U.S. authorities arrested three alleged scammers attached to the BitClub Network Tuesday who successfully defrauded investors of $722 million through a mining pool Ponzi scheme.
According to a press release, Matthew Brent Goettsche, 37, of Lafayette, Colorado; Jobadiah Sinclair Weeks, 38, of Arvada, Colorado; and Joseph Frank Abel, 49, of Camarillo, California were indicted on charges of conspiracy to commit wire fraud (Goettsche and Weeks) and conspiracy to offer unregistered securities through their participation in BitClub Network, a mining pool. The news was first reported by BNN Bloomberg.
Two other unidentified defendants remain at large.
The alleged scammers created false figures meant to demonstrate BitClub’s earnings from its bitcoin mining pool to its investors between April 2014 and December 2019.
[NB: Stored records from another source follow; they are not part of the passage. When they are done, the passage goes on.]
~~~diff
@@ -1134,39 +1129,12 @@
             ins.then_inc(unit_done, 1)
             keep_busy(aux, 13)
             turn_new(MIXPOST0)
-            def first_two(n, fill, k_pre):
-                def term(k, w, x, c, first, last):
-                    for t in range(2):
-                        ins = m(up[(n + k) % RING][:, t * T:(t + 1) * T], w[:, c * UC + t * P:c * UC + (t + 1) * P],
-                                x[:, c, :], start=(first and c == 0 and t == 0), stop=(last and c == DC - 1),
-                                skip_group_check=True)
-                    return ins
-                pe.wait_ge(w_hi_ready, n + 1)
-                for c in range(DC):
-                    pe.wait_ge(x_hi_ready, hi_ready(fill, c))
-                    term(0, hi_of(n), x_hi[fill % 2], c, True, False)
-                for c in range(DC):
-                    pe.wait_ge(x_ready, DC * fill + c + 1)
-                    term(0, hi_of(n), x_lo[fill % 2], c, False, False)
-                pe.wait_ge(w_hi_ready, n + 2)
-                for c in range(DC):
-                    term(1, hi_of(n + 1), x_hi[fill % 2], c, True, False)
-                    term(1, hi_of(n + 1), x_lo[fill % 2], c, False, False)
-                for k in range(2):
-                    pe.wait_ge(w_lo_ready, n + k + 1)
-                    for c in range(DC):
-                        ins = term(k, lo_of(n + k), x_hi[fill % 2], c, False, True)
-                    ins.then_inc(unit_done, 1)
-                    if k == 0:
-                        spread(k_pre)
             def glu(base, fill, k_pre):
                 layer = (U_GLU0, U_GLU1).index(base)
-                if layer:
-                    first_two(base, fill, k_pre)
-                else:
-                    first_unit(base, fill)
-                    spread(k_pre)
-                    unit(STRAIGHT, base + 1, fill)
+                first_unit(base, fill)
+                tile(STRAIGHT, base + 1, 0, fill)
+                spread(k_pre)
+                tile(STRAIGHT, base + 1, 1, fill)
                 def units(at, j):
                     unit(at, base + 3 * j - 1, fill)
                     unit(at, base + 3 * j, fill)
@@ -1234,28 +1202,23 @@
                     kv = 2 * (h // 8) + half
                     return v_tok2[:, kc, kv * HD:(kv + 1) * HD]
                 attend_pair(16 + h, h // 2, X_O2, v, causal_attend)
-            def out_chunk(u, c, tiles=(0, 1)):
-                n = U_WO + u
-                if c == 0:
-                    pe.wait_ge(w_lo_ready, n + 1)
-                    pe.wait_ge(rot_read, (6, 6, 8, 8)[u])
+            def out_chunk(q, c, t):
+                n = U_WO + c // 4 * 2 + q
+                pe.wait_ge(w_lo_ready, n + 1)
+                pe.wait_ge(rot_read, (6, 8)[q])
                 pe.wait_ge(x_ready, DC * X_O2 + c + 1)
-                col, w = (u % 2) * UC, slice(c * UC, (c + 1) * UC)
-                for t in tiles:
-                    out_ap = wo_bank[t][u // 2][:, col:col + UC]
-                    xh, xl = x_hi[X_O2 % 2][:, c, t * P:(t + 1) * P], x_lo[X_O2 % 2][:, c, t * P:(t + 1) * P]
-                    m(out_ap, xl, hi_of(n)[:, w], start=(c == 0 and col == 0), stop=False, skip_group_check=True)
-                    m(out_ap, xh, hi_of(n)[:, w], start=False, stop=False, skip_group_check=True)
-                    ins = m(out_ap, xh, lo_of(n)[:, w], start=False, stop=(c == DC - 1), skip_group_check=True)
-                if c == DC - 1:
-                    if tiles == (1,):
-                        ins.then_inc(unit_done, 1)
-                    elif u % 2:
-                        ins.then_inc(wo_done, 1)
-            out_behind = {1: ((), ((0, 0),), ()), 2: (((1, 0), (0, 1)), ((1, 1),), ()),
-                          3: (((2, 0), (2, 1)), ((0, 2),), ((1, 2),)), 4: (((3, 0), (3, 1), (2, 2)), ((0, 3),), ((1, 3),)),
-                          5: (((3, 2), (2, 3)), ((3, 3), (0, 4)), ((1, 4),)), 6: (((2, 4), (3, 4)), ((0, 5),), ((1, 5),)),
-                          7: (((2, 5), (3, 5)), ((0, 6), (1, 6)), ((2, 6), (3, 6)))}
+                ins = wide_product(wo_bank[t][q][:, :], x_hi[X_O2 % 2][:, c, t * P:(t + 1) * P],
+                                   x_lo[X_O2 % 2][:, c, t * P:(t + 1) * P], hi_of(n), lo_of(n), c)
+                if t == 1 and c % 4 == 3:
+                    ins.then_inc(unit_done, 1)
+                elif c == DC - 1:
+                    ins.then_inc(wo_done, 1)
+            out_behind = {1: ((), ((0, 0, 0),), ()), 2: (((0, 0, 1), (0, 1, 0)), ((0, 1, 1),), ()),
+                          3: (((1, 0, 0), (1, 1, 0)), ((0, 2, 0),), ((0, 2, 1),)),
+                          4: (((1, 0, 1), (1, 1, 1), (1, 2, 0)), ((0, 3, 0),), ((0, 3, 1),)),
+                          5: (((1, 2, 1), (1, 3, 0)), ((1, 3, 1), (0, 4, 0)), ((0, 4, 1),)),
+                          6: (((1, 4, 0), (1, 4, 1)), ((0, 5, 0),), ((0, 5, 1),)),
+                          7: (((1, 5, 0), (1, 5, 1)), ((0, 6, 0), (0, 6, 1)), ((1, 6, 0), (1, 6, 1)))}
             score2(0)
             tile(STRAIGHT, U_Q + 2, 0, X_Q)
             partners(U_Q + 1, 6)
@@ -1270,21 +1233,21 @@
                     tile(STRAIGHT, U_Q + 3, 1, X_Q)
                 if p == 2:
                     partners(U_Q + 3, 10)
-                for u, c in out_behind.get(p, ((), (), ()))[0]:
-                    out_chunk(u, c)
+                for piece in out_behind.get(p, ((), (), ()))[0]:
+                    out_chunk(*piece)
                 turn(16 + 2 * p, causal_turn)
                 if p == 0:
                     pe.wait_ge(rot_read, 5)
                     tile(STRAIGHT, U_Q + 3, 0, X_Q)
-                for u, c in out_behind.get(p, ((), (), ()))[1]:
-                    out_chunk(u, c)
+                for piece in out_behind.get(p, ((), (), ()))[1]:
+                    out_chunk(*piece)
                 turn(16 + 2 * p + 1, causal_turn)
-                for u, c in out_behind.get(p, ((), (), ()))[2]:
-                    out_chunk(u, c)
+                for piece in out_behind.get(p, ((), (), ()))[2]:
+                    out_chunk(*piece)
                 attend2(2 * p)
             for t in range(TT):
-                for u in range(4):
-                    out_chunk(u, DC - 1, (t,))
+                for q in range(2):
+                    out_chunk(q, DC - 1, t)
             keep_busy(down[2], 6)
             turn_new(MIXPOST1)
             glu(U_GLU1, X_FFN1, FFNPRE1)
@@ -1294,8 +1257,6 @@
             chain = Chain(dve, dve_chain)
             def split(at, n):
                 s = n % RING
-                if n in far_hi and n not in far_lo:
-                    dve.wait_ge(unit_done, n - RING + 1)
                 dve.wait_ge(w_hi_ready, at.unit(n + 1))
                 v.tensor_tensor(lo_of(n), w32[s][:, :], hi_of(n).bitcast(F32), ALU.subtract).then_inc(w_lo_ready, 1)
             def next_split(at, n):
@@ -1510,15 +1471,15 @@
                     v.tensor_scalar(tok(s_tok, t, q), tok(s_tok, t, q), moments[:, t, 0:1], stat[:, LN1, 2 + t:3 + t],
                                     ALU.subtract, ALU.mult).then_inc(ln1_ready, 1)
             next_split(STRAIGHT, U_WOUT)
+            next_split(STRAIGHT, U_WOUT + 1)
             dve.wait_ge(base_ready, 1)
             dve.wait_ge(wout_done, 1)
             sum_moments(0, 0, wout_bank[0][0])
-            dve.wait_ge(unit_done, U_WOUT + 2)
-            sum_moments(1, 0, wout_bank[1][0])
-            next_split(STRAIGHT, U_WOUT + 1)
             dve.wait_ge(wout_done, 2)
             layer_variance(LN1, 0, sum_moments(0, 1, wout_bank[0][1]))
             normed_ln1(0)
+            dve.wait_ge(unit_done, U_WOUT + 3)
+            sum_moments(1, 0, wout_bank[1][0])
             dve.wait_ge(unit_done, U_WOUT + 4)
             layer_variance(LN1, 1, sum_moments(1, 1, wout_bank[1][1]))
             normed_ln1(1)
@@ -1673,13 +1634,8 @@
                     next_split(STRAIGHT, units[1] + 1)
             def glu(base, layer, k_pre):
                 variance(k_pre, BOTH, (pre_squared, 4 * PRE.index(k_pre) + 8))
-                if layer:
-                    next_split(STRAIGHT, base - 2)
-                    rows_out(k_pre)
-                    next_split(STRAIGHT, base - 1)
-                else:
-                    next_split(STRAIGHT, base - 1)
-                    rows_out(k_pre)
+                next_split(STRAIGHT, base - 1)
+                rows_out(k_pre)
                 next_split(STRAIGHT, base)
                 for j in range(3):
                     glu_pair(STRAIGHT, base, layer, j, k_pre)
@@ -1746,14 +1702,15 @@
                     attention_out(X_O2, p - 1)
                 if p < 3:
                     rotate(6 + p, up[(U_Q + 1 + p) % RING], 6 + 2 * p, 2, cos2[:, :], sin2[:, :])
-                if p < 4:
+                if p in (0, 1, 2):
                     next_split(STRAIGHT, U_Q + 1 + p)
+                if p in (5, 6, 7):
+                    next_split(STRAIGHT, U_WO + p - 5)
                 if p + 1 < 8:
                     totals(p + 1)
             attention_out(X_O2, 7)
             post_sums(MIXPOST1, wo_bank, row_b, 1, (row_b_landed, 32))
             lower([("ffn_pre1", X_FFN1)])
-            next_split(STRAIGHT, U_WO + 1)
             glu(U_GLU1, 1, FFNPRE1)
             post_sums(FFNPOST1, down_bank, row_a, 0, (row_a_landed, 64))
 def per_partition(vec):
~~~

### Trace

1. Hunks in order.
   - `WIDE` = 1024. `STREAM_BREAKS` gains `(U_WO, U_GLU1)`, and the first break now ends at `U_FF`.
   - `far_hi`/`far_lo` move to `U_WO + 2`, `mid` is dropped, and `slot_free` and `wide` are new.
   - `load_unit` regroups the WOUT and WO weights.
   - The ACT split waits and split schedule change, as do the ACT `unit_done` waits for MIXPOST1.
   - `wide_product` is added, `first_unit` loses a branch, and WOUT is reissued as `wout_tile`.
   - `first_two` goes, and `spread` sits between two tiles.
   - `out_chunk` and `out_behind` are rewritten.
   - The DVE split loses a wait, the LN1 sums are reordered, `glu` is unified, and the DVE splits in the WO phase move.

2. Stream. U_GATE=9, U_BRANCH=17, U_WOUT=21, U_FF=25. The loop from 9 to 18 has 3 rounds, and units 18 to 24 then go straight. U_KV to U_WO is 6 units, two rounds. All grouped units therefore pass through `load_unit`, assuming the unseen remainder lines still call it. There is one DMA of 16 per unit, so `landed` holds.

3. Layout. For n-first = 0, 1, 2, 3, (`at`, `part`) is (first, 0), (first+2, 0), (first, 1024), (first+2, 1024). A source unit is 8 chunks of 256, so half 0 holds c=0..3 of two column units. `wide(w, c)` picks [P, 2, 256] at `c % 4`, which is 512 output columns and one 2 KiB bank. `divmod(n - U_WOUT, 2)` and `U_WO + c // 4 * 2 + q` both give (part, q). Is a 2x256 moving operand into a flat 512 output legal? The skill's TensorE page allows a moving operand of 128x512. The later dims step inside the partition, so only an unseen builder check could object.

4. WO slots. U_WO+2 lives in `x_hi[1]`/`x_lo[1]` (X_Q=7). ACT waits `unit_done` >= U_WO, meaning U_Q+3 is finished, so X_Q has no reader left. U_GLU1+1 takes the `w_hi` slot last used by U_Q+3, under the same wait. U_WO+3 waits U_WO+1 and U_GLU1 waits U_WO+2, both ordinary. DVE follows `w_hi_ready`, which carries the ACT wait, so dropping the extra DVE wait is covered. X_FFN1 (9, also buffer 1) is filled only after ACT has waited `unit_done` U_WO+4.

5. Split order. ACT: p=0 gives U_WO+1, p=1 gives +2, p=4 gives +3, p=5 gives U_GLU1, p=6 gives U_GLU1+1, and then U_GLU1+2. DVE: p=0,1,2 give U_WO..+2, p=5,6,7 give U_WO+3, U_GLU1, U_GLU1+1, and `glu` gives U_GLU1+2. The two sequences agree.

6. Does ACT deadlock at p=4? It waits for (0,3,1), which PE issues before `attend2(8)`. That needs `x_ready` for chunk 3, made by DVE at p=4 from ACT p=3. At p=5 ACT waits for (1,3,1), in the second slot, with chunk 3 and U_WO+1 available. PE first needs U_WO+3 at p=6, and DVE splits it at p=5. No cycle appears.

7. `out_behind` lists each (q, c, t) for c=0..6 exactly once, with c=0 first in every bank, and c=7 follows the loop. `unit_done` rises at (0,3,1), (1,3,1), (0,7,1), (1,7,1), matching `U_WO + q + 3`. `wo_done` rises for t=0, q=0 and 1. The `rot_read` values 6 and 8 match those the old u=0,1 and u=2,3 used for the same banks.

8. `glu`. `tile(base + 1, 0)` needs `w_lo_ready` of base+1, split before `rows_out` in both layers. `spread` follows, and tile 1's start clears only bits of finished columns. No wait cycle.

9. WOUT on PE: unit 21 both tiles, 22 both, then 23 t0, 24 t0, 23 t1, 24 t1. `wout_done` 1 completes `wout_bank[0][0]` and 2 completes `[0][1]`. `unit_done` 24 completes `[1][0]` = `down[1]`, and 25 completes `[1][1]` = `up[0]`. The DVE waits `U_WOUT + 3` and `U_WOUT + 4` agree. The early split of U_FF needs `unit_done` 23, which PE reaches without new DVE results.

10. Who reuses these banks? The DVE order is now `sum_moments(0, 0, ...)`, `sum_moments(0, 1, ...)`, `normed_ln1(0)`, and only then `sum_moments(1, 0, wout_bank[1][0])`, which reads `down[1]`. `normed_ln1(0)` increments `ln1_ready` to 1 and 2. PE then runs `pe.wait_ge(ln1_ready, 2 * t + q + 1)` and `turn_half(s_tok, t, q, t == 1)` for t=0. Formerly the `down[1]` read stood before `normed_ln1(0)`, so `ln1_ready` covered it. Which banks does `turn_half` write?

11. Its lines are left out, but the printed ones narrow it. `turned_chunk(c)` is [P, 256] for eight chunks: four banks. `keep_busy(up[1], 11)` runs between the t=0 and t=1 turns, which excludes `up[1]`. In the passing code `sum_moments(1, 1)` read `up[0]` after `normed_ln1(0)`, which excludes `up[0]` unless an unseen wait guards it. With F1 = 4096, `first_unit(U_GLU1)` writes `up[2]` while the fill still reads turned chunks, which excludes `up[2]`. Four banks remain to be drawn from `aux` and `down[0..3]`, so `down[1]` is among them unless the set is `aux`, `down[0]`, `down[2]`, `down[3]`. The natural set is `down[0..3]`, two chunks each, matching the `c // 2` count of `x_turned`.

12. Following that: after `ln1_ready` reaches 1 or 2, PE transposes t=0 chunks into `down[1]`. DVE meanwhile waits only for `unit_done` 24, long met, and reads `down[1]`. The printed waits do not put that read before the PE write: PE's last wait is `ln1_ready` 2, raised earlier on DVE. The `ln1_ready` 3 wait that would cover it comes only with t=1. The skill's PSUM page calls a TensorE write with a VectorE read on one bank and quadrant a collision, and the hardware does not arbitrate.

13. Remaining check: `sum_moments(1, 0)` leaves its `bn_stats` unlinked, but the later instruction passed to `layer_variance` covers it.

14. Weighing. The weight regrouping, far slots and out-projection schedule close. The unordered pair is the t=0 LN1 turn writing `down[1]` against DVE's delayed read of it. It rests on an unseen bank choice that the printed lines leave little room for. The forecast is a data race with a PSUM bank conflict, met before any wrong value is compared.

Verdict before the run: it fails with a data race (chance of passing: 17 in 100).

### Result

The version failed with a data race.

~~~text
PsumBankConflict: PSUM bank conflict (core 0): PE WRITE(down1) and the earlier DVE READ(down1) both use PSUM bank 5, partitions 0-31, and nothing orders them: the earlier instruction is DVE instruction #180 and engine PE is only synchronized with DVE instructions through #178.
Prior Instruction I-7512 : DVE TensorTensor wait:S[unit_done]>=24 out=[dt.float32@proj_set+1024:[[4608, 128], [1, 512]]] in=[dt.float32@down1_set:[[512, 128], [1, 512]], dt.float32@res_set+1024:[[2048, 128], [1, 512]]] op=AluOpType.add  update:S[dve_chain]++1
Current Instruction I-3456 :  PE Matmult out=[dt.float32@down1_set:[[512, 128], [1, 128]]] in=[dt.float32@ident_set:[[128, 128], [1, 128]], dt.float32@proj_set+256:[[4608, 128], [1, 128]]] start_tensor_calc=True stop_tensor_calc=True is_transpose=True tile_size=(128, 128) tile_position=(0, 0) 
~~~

An attached indictment showed how Goettsche and an unidentified individual planned how to make their fake numbers look “real” by providing daily earnings inconsistent on a day-to-day basis.
“Goettsche discussed with his conspirators that their target audience would be ‘dumb’ investors, referred to them as ‘sheep,’ and said he was ‘building this whole model on the backs of idiots,’” the release said.
Investors were encouraged both to purchase shares of the mining pool, as well as “rewarded” for bringing on new investors.
Goettsche allegedly directed his co-conspirators to raise and lower the Ponzi’s supposed earnings at various times, while Weeks apparently sent an email in mid-2017 which noted BitClub’s shareholder funds were not used to purchase more mining equipment.
In a statement, John Tafur, Special Agent in Charge of the IRS-Criminal Investigation group’s Newark field office said, “today’s indictment alleges the defendants were involved in a sophisticated Ponzi scheme involving hundreds of millions of dollars that preyed upon investors all over the world.”
The scam was “a classic con game” with a crypto twist, he said.
BitClub has long been an active player in the crypto space too. The pool claimed to receive $136,000 as part of an errant bitcoin transaction fee, of which it donated half to the Bitcoin Foundation in 2016.
The pool also apparently supported the controversial SegWit2x upgrade (which was eventually pulled) in 2017.
The FBI, IRS-Criminal Investigation and IRS local field offices were all involved in the investigation.
The DOJ is directing potential victims to a page on its website to find out more information or fill out a questionnaire.